Missile Defense Programs Lag Behind the Threat

Report Defense

Missile Defense Programs Lag Behind the Threat

January 11, 2000 4 min read Download Report
Baker Spring
Baker Spring
Former Kirby Research Fellow in National Security Policy
Baker is a former Kirby Research Fellow in National Security Policy

Congress is seeking to deploy ballistic missile defenses as soon as development of the technology permits. The sense of urgency is clear: The expansion of the missile threat has outpaced the development and deployment of missile defense systems.

Even under the most compressed timetables for the deployment of the missile defense systems now under development, the United States will continue to face a window of vulnerability. As the July 1998 report of the Commission to Assess the Ballistic Missile Threat to the United States (the Rumsfeld Commission) and the September 1999 assessment of the intelligence community both point out, more than 20 Third World countries today have ballistic missile programs in progress and are focusing their efforts on how to obtain more sophisticated and longer-range delivery systems. Further, the United States likely will have little warning before these new missiles are deployed.

This dangerous state of affairs has been exacerbated by the Clinton Administration's neglect of missile defense. As the threat has grown, U.S. defenses have been weakened. Defense capabilities lag behind the threat for one reason: President Bill Clinton has dismantled the robust missile defense program he inherited from the Bush Administration. For example, the Clinton Administration:

  • Terminated the Bush Administration's missile defense deployment plan, called Global Protection Against Limited Strikes (GPALS);

  • Cut funding for missile defense development programs in half;

  • Terminated the "Brilliant Pebbles" space-based interceptor development program; and 

  • Walked out of talks with Russia regarding cooperation on efforts to meet the missile threat to both countries, essentially snubbing President Boris Yeltsin's Global Protection System (GPS) proposal for such cooperation on missile defense.

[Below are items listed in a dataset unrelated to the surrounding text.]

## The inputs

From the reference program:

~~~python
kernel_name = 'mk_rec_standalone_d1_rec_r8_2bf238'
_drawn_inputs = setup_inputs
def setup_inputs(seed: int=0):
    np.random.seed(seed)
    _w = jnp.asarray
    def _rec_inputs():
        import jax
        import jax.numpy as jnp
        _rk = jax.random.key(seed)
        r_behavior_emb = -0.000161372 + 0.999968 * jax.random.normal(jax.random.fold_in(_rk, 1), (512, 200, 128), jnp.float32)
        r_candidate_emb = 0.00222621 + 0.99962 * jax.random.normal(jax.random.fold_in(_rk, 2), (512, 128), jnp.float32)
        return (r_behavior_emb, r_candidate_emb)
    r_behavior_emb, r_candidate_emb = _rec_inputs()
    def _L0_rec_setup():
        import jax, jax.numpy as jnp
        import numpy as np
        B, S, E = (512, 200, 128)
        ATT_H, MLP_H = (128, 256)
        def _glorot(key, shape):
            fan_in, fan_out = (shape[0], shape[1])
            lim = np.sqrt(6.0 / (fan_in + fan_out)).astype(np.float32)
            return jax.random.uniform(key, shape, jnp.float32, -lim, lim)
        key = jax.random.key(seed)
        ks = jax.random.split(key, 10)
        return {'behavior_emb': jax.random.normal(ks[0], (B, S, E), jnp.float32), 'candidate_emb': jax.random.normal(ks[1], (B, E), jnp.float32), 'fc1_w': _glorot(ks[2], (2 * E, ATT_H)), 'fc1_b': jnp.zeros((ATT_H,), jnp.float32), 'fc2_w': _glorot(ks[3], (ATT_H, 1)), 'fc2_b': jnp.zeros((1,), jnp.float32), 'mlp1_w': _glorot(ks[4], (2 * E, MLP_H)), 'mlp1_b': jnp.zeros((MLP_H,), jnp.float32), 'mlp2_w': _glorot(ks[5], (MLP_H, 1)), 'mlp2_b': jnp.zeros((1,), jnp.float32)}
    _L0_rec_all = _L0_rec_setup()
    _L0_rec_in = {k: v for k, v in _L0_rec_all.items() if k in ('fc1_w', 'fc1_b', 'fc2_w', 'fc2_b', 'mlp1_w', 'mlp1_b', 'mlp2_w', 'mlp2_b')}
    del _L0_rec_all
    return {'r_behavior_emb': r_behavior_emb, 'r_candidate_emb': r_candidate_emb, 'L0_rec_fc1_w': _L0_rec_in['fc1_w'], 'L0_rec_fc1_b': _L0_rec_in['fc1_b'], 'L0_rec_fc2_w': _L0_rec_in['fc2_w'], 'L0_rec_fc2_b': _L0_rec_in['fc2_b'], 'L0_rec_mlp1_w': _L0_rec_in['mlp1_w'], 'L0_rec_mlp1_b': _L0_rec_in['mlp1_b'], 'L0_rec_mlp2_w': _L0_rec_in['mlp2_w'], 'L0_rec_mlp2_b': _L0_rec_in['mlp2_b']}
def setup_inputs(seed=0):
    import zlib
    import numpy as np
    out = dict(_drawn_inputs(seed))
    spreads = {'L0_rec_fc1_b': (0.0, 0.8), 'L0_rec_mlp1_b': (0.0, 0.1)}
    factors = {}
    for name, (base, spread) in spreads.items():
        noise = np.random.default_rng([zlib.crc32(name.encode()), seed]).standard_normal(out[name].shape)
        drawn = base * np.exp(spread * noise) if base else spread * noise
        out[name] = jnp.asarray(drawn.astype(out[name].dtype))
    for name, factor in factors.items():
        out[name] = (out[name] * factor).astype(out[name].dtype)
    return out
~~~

If the missile defense program begun under President George Bush had been left in place, the United States already would have fielded at least limited defenses against ballistic missiles and maintained a strong position for addressing more advanced threats. Now America must play catch-up against the rapidly escalating threat.

A Policy of Unilateral Restraint.
The Clinton Administration, despite the immediacy of the threat, favors a "business as usual" approach to the development and deployment of missile defenses for America. President Clinton, for example, has deferred a decision regarding the deployment of a system for protecting U.S. territory until the summer of 2000 at the earliest. His Administration has imposed a variety of restrictions on technologies that may be used in the development and deployment of missile defense systems. It also bars the military's consideration of a sea-based defense system to counter long-range missiles. This sea-based option not only could be deployed more rapidly and for less cost than any other system, but also is the most effective one available.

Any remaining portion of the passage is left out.